Anyway I called my friend to ask her if she had fertilised her yard when we had visited last week. She said no but later remembered that she had and Schrodie had stayed outside in her beautiful garden to play and have adventures, which may have included eating fertiliser. We left the Vet armed with some medications and his diet was back to low fat food which made me sad as I had been weaning him slowly over a couple of months back to his normal diet. To my relief, he has improved and there was no evidence of blood after Wednesday morning. I could breathe once again. Schrodie’s spirit and demeanour had not changed. My stoic, brave warrior did not wince once or let on that he was sick. I took him for shorter walks so as not to compromise his strength or recovery. Our walks make us happy and keep us joyful every day, no matter the circumstances. For this I am incredibly grateful, always. I will starve to ensure that Schrodie is as happy and well as possible. No matter the cost and the financial hardship of the vet bills, he is my priority. Without him I would not have survived any of the horrors I have faced in my life since he came to me as an eleven week old baby almost nine years ago. If he is treatable I will make sure his is treated, always. Schrodie is my priority, always.
Sleep or the Sandman did not visit me at all on Monday
night as I was haunted by the x-ray image of Schrodie’s right hip. It was my
fault that he got out of the yard in Sydney, where I had taken him to be safe
when our home was destroyed by flood. He was a tiny, year old baby and he got an infection on his penis by
walking over the water sodden carpet in those few minutes we had returned home
and before I had realised what disaster had befallen us. He was so tiny. He
escaped from the yard, distressed that I was leaving him and he ran across one
of Sydney’s busiest roads. He was off to have an Adventure, like Huckleberry
Finn. I panicked and called him back. He didn’t usually listen to me. He ran
across the road again and was hit by a ute. His recovery was phenomenal after a
terrible ordeal and he was only a year old. He spent a week in hospital and was
on pain killers and anti-depressants. I had to fight with the vet to give him
the support with anti-depressants. He was broken, my poor baby and he was
desperately sad. This lasted a short while as he improved. He spent two months
at my sister’s home confined to the shower. I used to sit in there with him.

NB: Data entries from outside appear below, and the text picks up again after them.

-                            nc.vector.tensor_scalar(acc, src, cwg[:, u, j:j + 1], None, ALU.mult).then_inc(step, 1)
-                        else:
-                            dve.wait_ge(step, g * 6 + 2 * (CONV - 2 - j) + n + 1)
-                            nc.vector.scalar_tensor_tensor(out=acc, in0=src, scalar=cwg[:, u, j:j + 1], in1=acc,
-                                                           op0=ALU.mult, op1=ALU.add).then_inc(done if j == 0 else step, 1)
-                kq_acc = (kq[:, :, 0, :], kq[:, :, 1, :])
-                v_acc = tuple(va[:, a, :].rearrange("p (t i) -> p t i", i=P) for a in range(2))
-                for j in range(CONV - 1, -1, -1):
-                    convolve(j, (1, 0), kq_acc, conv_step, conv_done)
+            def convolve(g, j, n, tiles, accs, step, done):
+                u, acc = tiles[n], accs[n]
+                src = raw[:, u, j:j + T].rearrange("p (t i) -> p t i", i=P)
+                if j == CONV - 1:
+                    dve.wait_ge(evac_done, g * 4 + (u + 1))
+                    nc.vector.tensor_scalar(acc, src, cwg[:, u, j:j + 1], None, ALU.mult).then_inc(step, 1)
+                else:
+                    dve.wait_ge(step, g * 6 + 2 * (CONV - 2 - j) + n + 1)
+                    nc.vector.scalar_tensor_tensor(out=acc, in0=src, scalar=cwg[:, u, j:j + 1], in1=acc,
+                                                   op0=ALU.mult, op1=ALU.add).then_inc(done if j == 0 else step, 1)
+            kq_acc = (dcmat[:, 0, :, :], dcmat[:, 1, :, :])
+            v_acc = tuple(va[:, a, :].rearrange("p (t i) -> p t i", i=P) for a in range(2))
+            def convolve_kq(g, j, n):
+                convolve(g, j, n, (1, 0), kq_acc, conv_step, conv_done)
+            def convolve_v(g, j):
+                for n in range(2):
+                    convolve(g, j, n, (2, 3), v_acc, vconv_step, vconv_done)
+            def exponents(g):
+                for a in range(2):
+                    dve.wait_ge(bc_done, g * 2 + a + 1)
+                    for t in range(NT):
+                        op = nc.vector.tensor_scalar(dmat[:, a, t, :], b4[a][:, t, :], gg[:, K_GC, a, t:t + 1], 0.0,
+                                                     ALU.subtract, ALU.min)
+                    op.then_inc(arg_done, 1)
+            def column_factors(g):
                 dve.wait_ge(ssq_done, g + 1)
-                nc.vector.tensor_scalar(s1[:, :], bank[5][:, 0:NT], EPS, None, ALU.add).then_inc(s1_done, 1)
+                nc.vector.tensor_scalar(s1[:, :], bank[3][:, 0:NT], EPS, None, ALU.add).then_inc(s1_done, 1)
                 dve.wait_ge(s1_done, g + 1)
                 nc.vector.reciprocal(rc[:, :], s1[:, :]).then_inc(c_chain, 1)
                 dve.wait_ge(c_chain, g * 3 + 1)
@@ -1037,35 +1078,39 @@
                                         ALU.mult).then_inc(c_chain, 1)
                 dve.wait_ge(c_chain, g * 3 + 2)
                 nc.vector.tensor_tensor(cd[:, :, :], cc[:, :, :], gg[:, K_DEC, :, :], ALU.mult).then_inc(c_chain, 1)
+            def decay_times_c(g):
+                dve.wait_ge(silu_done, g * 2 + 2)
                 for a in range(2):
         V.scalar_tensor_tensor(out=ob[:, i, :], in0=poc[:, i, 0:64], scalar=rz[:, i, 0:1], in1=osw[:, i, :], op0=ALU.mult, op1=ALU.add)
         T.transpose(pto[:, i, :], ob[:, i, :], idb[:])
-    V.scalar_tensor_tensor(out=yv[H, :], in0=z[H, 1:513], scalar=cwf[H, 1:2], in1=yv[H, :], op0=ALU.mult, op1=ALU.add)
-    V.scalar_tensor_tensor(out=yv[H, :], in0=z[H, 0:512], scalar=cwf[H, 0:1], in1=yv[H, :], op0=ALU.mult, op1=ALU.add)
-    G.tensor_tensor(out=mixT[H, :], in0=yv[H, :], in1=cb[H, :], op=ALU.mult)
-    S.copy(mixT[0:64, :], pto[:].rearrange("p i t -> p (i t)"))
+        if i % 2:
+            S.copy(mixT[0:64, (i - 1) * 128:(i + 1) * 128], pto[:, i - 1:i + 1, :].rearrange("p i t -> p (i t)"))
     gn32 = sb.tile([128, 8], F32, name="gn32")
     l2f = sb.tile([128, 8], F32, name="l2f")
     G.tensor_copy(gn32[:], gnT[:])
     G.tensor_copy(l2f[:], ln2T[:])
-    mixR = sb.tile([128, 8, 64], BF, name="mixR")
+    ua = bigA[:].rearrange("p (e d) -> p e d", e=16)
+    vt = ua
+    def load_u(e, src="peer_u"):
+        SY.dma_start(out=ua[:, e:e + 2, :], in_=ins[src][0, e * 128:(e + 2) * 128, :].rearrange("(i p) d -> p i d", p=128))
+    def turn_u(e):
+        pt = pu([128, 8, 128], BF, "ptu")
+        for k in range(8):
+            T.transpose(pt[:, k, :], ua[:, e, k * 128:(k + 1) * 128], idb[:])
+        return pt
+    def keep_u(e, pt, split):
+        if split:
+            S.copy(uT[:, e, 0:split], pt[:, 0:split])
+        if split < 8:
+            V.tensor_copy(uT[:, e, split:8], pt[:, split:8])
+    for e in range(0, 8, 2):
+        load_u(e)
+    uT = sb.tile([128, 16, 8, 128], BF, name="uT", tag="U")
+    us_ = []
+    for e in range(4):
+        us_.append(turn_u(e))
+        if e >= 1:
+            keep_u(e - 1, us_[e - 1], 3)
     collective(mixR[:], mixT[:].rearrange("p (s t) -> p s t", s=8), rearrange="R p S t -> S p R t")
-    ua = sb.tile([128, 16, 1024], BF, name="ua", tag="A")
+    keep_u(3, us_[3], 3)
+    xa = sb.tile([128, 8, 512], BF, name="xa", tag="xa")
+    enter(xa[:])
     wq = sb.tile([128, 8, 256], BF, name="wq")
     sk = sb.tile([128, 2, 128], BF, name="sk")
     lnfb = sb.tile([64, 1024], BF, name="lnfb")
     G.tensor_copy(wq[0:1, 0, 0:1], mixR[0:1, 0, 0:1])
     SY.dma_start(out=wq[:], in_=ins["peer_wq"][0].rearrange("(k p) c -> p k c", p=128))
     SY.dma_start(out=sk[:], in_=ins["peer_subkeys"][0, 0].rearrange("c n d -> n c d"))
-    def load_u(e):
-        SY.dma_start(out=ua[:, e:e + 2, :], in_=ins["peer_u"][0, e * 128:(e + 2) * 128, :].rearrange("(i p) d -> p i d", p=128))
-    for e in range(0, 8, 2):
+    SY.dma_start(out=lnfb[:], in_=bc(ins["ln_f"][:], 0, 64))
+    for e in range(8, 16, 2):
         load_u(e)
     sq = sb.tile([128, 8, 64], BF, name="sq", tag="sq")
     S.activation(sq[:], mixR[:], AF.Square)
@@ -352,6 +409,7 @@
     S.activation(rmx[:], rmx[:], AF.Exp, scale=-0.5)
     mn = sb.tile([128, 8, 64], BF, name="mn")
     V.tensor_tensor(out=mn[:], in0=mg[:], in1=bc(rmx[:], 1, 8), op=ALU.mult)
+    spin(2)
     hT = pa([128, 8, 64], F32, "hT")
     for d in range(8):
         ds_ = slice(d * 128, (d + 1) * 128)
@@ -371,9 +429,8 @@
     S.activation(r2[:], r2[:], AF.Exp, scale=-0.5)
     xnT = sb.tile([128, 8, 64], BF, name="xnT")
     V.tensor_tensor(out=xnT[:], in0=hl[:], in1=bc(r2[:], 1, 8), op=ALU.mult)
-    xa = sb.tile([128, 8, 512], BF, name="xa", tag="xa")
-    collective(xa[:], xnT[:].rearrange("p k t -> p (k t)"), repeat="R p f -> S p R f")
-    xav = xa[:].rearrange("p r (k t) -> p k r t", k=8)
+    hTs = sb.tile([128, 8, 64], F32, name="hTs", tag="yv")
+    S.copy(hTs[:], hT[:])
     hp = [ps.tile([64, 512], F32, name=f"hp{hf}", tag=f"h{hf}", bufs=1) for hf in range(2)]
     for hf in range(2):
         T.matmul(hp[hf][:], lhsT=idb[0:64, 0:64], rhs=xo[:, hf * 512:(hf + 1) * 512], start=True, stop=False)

I had read that it was a good and beneficial thing to do and that it would also strengthen our bond. It did. Aesop my sister’s Silky used to visit him. My brother-in-law and sister used to
carry him outside for relief. This is one crazy story for another time. How
life and synchronicity work is incredible and unbelievable. You’d never know it
now, except for his hip now, apparently. The Orthopaedic Specialist who looked after him, is
one of the best. Tuesday morning, I called him to schedule an appointment. He
doesn’t work much anymore but rang me back. The vet nurse had arranged for
copies of the x-rays and medical reports before he called. I was assured that
this was probably arthritis, which he had told me would probably occur, after
the accident. He said that it was a little unusual. I worried that this was
caused by me tripping over him when he runs in front of me, completely and
overwhelmingly excited and his little leg got jammed between my toes. The main
thing is he’ll be watched and there are injections and pain medications if he
needs them although I don’t want him to suffer, but I know first-hand that
often side-effects from medications can be worse than the problem they are
treating. So, this is an important consideration and balance for me. The main
thing is he runs, walks, jumps and plays, functions without complaining. He
carries his leg sometimes but he’s okay. Now I know why he struggles going up
and down too many stairs. This might have happened when he fell down the stairs
at my friend’s house. As it happens both vets are old friends are will look
after him jointly. They are both excellent vets. It’s no wonder they’re
friends. We are very lucky. Hopefully his condition, the arthritis, won’t
deteriorate too much. I know that exercising and moving are important to
maintain mobility and reduce pain, so we will continue our daily walks and
playing. After talking to the Specialist vet I was lifted from my
grief-stricken state into a joyful one. Schrodie and I both love living and
love life to the fullest. For us, there is no other way to live. This is why I
have fought so hard to restore my body, restore my home and restore my life.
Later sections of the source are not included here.